SULLIVAN: Yay! Yay! All right, great. I don't know what he said. Here's Barack Obama.

[audio clip of Obama speech]

SULLIVAN: Yay!

[audio clip of Hitler speech]

SULLIVAN: Yay!

[...]

SULLIVAN: Now we're getting -- now we're getting requests -- we're kind of like the Top 40 music station. We're getting requests for different speeches that were being played. Yes, just name your speech, and we will see if we can play it for you, the Top 40 speech.

[...]

SULLIVAN: Back to the phones we go. [Caller] in Columbus, Ohio. Hi, [caller]. How have you been?

CALLER: I am here. Thank you for the opportunity to be on the show.

SULLIVAN: You bet.

CALLER: I resent the fact that you would compare -- I am a black man --

SULLIVAN: Yes, sir.

CALLER: -- you would compare Barack Obama to Hitler, because we need leaders that can inspire us, to hope for the future. We need people like him.

SULLIVAN: I love the -- I love his speech. I told you I sat there and I went -- I'm going -- I'm listening to his speech --

CALLER: Why would you bring Hitler in on it?

SULLIVAN: I didn't. The caller brought Hitler in on it. The caller said he sounds like Hitler.

CALLER: Well, why would you even pick it up? It's denigrating his character.

SULLIVAN: No, it's not.

CALLER: Well, Hitler has nothing to do with what is right and honorable and what the country should be looking forward to. And I believe this, I believe that the intellect of Barack Obama is strong enough to bring in a cabinet and to surround himself with men who can -- can run -- help him run this country. No president has everything, all the knowledge needed, but his intellect to be able to bring men into his cabinet who can steer this country, is what it's all about, and I think he's got the intelligence to do it.

SULLIVAN: Who are you for?

CALLER: I -- actually, I happen to be a Republican because of my morals. But I believe that Barack Obama -- I don't like McCain, I really don't.

SULLIVAN: Yeah, you don't -- yeah.

CALLER: I don't like McCain, I really don't.

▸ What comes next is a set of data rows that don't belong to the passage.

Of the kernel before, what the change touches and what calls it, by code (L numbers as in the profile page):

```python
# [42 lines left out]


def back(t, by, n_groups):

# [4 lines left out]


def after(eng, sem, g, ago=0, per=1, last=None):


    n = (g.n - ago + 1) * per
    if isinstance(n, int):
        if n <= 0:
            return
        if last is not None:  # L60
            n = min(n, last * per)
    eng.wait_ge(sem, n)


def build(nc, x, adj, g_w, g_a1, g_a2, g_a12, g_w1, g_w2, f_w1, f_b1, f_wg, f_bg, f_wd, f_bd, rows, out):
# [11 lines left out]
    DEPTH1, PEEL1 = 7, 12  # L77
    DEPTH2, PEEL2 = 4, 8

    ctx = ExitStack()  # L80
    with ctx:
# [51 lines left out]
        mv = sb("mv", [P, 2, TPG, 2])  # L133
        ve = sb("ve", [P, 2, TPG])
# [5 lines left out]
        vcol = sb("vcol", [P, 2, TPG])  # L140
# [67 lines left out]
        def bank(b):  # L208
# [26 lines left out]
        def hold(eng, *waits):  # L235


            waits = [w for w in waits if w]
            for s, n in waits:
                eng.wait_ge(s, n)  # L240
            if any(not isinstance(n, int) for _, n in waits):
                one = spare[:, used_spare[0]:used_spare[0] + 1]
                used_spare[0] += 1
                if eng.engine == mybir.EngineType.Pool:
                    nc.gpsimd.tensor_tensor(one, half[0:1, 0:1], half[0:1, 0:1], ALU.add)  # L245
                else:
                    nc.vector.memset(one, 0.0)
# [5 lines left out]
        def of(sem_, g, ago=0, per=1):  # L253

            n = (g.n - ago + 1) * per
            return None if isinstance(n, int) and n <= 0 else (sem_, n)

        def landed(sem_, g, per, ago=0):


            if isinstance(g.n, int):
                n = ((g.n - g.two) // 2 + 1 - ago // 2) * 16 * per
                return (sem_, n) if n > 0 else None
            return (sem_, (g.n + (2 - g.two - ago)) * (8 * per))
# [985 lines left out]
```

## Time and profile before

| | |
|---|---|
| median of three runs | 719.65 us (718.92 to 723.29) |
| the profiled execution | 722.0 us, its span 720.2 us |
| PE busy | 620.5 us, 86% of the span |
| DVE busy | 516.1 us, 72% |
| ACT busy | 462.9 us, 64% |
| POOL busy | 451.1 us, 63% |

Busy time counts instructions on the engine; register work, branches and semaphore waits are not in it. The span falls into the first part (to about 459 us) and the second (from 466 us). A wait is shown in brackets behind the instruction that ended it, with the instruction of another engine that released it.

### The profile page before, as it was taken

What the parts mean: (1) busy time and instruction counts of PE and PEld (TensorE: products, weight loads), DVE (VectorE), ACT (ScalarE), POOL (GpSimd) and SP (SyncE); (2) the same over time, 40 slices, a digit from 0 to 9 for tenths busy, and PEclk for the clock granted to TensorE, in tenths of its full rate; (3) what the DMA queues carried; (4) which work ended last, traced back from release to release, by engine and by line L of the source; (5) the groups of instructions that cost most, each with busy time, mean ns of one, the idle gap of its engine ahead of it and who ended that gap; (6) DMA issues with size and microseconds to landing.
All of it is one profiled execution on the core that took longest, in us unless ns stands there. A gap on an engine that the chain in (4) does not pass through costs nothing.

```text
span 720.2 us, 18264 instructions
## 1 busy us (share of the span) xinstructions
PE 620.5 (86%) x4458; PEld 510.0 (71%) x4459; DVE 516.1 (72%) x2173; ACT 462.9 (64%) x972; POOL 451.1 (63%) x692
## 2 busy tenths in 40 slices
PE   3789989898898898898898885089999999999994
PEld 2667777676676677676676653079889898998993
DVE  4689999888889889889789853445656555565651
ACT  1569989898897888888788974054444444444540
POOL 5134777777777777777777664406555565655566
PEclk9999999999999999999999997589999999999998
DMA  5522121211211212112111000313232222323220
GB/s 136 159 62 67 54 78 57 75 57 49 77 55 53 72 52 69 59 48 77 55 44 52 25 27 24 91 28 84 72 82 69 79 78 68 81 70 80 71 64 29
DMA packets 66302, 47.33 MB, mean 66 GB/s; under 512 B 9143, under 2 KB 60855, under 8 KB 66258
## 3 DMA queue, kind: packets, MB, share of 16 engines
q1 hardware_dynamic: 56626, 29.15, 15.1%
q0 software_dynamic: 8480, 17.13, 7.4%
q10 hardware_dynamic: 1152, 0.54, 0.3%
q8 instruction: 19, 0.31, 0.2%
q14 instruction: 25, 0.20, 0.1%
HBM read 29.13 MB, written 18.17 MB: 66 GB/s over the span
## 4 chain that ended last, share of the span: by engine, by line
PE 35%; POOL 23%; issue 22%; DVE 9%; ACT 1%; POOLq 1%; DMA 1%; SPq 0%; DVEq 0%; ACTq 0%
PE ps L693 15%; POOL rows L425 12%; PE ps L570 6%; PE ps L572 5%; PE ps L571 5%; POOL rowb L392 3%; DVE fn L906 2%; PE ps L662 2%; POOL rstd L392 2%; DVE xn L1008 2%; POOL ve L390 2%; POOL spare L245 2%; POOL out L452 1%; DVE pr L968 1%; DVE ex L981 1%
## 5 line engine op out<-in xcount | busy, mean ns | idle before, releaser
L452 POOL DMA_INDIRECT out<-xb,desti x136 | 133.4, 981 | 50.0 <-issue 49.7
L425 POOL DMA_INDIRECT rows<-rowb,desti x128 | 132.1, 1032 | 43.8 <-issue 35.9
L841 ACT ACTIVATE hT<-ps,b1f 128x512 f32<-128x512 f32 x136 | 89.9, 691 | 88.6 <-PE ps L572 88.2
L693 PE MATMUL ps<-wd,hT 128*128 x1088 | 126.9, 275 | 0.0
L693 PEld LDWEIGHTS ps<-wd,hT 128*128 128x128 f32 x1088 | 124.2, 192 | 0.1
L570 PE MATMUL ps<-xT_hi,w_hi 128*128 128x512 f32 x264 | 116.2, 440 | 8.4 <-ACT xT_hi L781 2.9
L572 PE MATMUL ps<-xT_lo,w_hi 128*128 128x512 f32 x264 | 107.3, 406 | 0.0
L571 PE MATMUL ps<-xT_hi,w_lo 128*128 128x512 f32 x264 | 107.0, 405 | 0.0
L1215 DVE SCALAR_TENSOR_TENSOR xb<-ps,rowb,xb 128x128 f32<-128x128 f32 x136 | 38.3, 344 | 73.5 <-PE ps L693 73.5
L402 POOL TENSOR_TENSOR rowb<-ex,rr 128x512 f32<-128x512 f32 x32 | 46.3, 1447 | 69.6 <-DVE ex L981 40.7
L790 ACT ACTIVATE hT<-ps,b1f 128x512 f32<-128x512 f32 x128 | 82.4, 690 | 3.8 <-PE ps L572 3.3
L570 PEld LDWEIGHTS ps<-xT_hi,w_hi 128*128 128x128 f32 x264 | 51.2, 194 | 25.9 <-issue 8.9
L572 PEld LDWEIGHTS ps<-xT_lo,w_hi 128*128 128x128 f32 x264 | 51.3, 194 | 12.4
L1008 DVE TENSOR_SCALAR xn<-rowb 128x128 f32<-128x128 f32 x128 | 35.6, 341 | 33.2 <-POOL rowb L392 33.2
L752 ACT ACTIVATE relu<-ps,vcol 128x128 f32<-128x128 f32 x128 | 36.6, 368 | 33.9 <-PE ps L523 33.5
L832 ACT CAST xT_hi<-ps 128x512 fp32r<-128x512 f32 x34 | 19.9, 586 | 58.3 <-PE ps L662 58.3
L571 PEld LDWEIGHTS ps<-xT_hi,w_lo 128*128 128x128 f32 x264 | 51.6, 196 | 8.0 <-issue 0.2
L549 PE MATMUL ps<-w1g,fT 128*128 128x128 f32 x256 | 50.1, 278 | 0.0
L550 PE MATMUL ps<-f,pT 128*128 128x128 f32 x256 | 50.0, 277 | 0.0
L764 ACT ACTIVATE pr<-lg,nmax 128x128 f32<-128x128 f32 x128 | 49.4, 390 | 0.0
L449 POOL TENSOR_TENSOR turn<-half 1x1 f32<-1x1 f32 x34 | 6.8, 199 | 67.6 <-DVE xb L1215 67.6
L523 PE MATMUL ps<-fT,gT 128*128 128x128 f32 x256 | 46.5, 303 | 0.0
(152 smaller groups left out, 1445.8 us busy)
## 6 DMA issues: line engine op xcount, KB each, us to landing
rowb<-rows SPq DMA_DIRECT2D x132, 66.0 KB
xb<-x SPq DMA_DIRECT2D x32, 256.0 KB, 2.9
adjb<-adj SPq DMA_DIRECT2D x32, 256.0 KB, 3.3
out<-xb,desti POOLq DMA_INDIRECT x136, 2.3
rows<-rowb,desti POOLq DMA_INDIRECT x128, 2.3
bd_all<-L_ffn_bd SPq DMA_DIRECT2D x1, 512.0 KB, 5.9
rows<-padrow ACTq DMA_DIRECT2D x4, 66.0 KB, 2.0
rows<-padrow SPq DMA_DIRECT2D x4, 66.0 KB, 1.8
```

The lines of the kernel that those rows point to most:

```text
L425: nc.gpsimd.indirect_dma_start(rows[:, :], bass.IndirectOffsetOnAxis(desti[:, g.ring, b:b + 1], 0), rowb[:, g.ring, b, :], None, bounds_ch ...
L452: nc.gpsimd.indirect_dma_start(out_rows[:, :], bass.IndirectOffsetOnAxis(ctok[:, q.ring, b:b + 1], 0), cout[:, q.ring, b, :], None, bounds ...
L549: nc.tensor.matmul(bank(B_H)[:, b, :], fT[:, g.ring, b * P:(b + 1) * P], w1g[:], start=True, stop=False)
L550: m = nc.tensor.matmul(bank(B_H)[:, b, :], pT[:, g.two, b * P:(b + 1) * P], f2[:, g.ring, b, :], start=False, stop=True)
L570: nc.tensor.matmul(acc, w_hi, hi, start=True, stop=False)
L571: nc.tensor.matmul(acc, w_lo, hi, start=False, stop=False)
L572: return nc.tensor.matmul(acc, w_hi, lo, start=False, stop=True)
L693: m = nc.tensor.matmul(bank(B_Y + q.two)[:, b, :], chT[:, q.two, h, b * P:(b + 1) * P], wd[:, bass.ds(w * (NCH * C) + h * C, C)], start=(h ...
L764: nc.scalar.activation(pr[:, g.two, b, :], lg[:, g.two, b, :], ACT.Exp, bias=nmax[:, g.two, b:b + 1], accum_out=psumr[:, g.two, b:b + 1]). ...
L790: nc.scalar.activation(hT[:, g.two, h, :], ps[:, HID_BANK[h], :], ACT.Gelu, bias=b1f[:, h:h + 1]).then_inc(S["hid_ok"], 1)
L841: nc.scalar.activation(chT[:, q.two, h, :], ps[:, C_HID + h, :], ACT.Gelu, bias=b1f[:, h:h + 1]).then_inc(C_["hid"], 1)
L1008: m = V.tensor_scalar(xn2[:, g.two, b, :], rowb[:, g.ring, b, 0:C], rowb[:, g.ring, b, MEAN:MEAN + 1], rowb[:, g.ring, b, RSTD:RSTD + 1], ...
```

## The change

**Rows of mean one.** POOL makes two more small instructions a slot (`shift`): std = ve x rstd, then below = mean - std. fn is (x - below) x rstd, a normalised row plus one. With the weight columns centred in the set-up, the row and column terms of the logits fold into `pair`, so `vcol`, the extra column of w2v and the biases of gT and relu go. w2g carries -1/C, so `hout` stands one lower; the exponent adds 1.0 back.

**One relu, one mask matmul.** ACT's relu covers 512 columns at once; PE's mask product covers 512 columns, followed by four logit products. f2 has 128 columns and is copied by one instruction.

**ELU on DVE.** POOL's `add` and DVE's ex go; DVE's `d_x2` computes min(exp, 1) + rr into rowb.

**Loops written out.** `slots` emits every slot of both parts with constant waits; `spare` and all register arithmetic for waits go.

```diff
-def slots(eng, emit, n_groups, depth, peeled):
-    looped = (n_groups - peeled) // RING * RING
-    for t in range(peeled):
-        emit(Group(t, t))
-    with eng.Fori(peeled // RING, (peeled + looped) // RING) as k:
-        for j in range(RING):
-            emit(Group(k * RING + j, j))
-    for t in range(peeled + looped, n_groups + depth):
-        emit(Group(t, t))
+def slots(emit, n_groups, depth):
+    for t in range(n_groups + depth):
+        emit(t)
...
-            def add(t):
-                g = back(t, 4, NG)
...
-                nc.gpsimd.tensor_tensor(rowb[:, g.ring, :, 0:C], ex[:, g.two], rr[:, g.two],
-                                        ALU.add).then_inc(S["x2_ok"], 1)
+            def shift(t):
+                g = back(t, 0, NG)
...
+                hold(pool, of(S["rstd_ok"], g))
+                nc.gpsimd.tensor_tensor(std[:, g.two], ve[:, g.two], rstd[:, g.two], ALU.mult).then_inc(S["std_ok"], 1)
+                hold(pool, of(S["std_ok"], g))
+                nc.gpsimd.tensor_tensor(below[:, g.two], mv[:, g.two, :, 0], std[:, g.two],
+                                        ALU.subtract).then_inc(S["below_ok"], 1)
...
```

But Barack Obama, I would vote for him because I believe that he has some level facts about his thinking, but I'm thinking that he would be a good president to inspire us for the future and equality for everybody.

SULLIVAN: Are you sure you're not a seminar caller? We had one a few minutes ago.

CALLER: No, I have not ever been on your show before.

SULLIVAN: We had -- no, we had a different caller, but I'm just going, are you guys all coming from the Barack Obama seminar on how to call talk shows and talk good about him?

CALLER: I am a truck driver running the road right now through Harrisburg, and I got a Sirius Radio that I was listening to. But I just said that I had to call because I resent the fact that you're picking up on that thing with Hitler.

SULLIVAN: Well, I understand that Hitler is hated by, and should be, by most everybody in civilized society.

CALLER: Yes, even you. Even you.

SULLIVAN: But the point being, you must remember something. Adolf Hitler was able to gather a country of people and get them excited about whatever it was that he was talking to them about. He was a very fiery, enigmatic -- I'm not sure -- I mean, he was -- I mean, he really got the people all thrilled, and I'm sitting there going, "I hadn't thought about him being associated in any way with Clint" -- and I asked the guy, I said, "Are you saying that Obama is like Hitler?" And he said, "No, it's the speaking style, that's all." And the speaking style is actually kind of similar.

CALLER: But part of being a good leader and a motivating leader is to be able to inspire people. That's part of being a good leader.

SULLIVAN: Yeah, Oh, yeah.

CALLER: -- denigrating because you have --

SULLIVAN: I think -- don't you think I've made a very good point of the difference between his leadership speaking style and Ms. Clinton's speaking style?

CALLER: Yeah, I think you do. If you had left Hitler out of it, you'd have had a perfect show.

SULLIVAN: All right, we won't play Hitler any more, then.

CALLER: Oh, I --

SULLIVAN: One time -- oh, come on, one more time? Can I, please, one more time? Just one more time? Then I won't do it again.

CALLER: Well, sure, but I think --

SULLIVAN: Until the next time.

CALLER: -- some in the audience that don't appreciate that --

SULLIVAN: All right, all right. I'll take your cautionary words in stride. I appreciate it, thanks, [caller]. Short break. We'll be right back.